Set the White Point of your Alpha


I'll be using a linear gradient node as my texture, in the end you can replace this with a grayscale texture and it works just the same.
So here I have two vector parameters blending together based on the linear gradient. I want to adjust the position of the white point to some value between 0 and 1. The White point defines the position where Color_1 will reach full value (since this is the alpha we're controlling)



That means at whatever position I set the white point to, I need to multiply that value by some number to make it equal 1 at that position - to make that position my new White Point.

If White Point (WP aka Position of Color) = 0.25   ->   0.25 * x = 1,  x = 1 / 0.25  SO to make my grayscale texture white (aka 1) at WP I just multiply my texture by 1 / WP

Pos_Color_1 = parameter for White Point of Color 1's alpha



After multiplying, clamp the values so your alpha only goes from 0-1, otherwise you can get some crazy colors. In the image above Pos_Color_1 = 1, so nothing about your gradient changes. But if we change Pos_Color_1 to 0.5, you can see the affect to our alpha in action. See how now value 0.5 and up of your gradient has been remapped to a value of 1.



That takes care of the White Point. What about the Black Point?

If we add another color, then the alpha for that color will need any value less than the previous white point to be black, so that each new color only blends with the color next to it, not all other colors in your gradient map.

Lets look at our gradient again:



So if our previous Pos_Color was 0.5, then every value 0.5 and lower should be less than or equal to zero. How do we make every value below 0.5 <= 0? By subtracting 0.5.  To keep this flexible - instead of subtracting a hard coded number - we take our grayscale texture and subtract the previous Pos_Color parameter from it.



That makes everything at a value of 0.5 or below less than or equal to zero, but it also brings down all our other values, as you can see now the ramp only goes up to 0.5 instead of 1.



So we have to take our linear gradient and multiply by 1 /  (1 - Pos_Color_1) to get our full gradient range back again.

Now we've set our second color's black point, we just have to set the white point.  We add a new parameter to set the value of Pos_Color_2 at a value between 0 and 1. We have to do some math to convert this value from a percentage of 0-1 to a percentage of the new black to white range defined by our first color (in this image 0.5 - 1).

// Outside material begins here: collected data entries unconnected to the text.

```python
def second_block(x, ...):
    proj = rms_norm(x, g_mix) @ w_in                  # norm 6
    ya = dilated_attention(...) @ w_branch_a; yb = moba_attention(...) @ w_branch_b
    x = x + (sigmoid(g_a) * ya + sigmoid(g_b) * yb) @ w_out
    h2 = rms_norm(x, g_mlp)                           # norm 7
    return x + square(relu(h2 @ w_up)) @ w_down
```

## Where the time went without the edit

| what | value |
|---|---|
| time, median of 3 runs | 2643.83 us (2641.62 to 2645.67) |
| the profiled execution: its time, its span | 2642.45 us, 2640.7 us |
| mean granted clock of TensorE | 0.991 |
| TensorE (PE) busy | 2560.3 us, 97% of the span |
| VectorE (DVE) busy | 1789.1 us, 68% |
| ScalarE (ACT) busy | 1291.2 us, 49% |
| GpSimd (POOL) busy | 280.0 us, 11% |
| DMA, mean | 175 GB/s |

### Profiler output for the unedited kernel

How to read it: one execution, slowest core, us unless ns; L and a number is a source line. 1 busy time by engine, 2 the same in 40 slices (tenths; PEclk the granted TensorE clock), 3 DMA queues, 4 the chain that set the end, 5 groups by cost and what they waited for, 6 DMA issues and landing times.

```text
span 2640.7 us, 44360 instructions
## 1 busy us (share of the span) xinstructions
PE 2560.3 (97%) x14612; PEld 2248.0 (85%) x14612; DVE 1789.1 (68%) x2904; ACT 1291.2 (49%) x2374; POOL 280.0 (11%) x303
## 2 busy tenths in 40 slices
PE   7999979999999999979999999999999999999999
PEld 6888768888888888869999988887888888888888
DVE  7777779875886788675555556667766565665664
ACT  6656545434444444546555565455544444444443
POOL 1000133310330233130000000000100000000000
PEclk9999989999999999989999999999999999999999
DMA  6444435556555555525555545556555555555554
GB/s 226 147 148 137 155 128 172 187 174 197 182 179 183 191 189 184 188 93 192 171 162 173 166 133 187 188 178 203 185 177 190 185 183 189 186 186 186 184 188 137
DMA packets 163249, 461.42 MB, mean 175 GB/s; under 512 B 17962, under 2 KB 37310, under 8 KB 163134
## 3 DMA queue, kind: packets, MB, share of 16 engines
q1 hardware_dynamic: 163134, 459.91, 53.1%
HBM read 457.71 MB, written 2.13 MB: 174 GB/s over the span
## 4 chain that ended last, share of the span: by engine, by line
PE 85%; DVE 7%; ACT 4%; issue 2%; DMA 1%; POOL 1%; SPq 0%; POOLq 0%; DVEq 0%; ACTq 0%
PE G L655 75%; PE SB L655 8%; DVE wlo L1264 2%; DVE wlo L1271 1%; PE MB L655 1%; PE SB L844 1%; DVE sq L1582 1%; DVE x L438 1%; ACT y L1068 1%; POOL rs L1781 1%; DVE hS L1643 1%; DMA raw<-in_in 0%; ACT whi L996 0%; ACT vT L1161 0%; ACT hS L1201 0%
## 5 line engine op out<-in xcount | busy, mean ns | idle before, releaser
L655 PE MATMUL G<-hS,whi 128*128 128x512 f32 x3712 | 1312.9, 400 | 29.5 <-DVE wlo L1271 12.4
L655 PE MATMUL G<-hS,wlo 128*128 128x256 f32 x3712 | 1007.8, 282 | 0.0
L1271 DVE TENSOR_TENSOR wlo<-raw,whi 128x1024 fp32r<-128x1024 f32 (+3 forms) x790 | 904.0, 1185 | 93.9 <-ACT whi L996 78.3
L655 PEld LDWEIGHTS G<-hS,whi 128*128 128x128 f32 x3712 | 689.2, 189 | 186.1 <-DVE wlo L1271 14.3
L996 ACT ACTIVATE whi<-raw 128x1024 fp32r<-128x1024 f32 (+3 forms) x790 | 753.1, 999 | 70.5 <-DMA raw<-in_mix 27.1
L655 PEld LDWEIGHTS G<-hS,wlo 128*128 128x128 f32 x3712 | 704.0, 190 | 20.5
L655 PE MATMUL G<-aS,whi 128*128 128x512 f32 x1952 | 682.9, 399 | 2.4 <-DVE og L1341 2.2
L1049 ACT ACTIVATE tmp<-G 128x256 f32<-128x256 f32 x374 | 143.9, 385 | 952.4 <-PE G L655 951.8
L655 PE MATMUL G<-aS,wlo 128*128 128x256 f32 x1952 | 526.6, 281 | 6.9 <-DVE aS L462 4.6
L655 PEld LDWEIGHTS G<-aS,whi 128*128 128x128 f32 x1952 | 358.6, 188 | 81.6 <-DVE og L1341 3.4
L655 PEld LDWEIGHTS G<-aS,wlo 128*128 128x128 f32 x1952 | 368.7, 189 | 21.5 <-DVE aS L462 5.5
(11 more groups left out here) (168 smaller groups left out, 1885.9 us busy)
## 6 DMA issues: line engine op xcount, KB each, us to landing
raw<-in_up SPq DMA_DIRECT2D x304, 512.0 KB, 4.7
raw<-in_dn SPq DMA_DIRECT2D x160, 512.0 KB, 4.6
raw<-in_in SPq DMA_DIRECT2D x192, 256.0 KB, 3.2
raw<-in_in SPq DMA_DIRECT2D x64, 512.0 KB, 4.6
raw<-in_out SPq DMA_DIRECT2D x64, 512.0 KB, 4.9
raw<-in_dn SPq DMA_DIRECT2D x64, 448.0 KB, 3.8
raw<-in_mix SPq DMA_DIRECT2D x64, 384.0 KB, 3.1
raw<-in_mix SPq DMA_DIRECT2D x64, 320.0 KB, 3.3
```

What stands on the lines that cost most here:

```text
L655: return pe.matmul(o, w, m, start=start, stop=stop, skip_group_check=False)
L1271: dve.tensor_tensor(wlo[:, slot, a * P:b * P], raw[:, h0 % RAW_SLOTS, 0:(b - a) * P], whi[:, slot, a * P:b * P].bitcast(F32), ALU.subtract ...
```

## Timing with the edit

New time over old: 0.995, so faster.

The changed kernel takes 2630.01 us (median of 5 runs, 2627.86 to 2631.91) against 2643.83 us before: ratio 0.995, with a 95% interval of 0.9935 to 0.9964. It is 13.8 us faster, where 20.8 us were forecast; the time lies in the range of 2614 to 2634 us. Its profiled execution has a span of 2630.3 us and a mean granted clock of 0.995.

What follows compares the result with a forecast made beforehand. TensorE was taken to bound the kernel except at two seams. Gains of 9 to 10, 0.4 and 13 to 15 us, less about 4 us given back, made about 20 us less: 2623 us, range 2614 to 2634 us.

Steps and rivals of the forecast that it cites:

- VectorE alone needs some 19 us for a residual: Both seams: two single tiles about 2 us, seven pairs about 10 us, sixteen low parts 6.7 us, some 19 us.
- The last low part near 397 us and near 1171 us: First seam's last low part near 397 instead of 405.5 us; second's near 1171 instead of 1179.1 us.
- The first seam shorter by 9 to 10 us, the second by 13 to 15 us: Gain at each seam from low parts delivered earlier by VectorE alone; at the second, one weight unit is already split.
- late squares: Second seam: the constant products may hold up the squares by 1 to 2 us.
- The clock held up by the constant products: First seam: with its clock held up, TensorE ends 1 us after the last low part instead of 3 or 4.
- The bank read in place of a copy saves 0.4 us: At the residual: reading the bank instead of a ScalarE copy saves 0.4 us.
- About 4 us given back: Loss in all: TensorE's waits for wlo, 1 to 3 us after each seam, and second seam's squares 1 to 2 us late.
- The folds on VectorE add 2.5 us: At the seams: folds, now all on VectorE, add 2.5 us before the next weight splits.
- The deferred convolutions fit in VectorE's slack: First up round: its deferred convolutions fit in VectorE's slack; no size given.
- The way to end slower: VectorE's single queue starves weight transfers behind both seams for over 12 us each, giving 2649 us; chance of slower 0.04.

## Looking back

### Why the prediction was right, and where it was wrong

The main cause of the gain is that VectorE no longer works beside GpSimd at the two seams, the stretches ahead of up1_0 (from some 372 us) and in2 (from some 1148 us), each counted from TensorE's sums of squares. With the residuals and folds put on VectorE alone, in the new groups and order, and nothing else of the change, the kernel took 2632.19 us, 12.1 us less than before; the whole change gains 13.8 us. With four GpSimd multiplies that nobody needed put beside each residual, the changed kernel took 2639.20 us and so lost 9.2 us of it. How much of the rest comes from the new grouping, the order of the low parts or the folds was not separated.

Then we do the same math we did for the first color to define the white point - take our new gradient from Pos_Color_1 to 1, and multiply it by the inverse of Pos_Color_2.



And now you can string those two lerps together.



And use the same math to add more colors and color blend positions.



  Then swap the gradient node for the channel of a texture parameter.. Here I'm using the red channel of a wood grain texture.



Now whenever you create a material instance, you can access all the parameters of your gradient mapper, to adjust the colors and blend positions.



And easily create texture variations in engine, without needing to make a series of gradient ramps in Photoshop, or needing to bake out individual textures from Substance. It may not be the most efficient, but it's certainly convenient! You could also use this workflow to create a levels node.



Thanks for reading!

And Thank you to Epic for building an engine that gives access to material parameters like this!